We designed three comparative experiments to evaluate the effectiveness of our optimizations. The first experiment compared the adaptive IRLS strategy against fixed IRLS in laser odometry, measuring trajectory root mean square error (RMSE) and computation time. The results demonstrated that the adaptive approach achieved similar accuracy with significantly reduced processing time, as summarized in the table below:
| Algorithm | Average Time per Frame (ms) | RMSE (m) |
|---|---|---|
| Fixed IRLS | 0.1629 | 0.1446 |
| Adaptive IRLS | 0.0830 | 0.1444 |
The second experiment evaluated the fuzzy adaptive EKF against the standard EKF under dynamic disturbances. The fuzzy adaptive method maintained low localization errors even after initial frames, outperforming the traditional approach:
| Algorithm | Error in First 400 Frames (m) | Error After 400 Frames (m) |
|---|---|---|
| Standard EKF | 0.0284 | 0.1890 |
| Fuzzy Adaptive EKF | 0.0169 | 0.0116 |
The third experiment analyzed the gradient-based particle filter optimization compared to discrete search MLE. The gradient method achieved higher accuracy and faster computation, as shown below:
| Algorithm | Average Time per Frame (ms) | RMSE (m) |
|---|---|---|
| Discrete Search MLE | 0.1208 | 0.0688 |
| Gradient Optimization | 0.0988 | 0.0356 |
Overall, the multi-module optimized Fast-SLAM framework demonstrated substantial improvements in localization accuracy, computational efficiency, and system robustness for the quadruped robot. The integrated approach reduced trajectory errors by up to 48.3% and decreased processing time by 18-49% across modules, confirming its suitability for complex indoor navigation. Additionally, mapping results in real-world environments showed clear boundaries and well-aligned structures, with minimal ghosting or misalignment, further validating the practical applicability of our method.

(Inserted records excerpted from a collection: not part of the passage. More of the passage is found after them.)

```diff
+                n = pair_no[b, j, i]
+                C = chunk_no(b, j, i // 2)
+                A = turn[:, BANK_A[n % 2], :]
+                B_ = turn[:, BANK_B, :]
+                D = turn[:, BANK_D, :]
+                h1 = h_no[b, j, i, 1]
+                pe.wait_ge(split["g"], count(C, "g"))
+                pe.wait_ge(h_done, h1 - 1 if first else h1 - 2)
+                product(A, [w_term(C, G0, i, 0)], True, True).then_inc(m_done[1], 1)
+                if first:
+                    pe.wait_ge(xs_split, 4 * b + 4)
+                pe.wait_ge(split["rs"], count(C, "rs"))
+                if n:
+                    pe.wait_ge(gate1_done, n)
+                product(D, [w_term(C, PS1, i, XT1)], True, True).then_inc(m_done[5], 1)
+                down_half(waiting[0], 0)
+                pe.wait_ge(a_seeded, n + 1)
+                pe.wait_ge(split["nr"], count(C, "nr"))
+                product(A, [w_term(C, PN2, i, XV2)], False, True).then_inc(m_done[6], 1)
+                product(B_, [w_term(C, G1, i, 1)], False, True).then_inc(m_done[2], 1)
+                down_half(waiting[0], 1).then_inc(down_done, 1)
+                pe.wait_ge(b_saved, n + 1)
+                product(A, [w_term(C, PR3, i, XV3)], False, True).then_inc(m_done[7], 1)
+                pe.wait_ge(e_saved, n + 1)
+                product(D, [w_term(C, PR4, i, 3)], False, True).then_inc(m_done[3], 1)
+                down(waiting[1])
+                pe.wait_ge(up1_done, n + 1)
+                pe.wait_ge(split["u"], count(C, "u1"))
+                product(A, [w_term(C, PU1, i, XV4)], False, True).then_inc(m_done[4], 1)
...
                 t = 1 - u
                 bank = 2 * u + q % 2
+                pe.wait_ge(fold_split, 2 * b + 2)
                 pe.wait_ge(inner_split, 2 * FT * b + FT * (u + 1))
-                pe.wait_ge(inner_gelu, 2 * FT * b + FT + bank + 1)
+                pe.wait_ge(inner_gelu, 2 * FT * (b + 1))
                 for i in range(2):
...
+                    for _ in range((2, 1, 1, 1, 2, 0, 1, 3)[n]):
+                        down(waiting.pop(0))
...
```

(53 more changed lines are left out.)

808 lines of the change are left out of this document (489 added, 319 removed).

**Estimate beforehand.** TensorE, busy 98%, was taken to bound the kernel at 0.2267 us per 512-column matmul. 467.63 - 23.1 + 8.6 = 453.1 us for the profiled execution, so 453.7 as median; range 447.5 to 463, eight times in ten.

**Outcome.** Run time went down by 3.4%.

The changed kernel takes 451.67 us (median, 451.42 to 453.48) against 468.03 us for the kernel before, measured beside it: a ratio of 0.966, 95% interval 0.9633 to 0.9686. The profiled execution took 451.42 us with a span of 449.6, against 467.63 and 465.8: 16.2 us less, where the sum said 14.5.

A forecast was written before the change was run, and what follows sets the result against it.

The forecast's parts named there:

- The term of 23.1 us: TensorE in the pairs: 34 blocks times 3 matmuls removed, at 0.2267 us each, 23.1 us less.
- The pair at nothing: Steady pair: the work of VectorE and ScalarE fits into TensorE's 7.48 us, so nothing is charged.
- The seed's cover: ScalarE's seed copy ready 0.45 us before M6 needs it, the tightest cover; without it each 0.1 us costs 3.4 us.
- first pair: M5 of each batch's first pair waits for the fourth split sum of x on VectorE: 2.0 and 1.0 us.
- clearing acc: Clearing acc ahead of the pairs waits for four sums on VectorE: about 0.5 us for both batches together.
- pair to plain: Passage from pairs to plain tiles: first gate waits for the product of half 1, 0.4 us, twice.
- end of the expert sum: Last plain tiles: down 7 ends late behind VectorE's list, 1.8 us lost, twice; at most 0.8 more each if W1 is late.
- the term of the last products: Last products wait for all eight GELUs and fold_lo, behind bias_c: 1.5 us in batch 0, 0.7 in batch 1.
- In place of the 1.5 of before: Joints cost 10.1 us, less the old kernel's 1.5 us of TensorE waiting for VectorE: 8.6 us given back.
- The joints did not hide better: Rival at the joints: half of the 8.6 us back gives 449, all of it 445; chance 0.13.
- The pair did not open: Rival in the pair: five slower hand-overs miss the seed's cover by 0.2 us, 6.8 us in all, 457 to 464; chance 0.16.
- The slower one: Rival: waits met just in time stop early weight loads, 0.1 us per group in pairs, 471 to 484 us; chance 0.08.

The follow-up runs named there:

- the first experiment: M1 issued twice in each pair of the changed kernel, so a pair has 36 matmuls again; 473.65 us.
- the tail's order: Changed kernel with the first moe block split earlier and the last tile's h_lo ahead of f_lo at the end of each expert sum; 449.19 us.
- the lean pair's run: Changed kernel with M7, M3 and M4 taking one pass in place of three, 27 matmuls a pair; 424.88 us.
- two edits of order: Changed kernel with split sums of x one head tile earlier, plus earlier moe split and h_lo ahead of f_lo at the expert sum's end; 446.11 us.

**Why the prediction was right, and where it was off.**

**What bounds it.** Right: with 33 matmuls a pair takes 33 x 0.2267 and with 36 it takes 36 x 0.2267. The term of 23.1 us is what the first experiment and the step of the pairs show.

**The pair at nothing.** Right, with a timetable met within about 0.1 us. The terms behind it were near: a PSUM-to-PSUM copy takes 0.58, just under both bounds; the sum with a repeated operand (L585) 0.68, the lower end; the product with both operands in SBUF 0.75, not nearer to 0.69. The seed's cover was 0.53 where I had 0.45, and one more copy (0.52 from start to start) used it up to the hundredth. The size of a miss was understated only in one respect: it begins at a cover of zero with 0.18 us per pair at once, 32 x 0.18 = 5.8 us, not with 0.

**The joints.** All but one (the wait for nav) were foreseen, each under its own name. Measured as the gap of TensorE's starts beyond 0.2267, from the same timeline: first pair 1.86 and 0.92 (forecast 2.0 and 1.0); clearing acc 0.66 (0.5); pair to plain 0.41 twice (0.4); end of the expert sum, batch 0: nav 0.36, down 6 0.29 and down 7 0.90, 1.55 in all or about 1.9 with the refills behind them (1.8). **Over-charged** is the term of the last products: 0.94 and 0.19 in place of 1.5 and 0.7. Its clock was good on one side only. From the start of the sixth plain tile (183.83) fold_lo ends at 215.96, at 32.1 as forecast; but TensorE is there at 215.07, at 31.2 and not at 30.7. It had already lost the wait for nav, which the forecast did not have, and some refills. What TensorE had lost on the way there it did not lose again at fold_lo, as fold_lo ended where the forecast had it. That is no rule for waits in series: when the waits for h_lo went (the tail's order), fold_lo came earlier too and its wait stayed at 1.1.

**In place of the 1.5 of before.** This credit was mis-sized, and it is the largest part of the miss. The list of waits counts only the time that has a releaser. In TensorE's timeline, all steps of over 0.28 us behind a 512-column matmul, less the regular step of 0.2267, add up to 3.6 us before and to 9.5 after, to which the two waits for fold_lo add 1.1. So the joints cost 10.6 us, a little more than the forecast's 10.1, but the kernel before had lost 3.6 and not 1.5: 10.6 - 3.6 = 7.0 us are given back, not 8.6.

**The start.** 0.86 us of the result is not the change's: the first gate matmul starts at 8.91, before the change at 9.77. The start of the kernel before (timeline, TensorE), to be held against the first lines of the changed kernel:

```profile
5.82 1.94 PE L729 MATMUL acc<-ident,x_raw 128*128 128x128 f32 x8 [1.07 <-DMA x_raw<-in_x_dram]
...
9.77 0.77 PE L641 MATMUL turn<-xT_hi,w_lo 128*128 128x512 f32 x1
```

In conclusion, our multi-module optimized Fast-SLAM algorithm effectively addresses key challenges in indoor navigation for quadruped robots, leveraging adaptive laser odometry, fuzzy EKF, and gradient-based particle filtering to enhance performance. The proposed framework achieves a balance between precision and efficiency, making it viable for dynamic indoor applications. Future work will focus on integrating temporal prediction models and semantic segmentation to handle extreme dynamic scenarios, such as densely moving obstacles, further improving real-time capabilities and overall robustness for robot dog operations.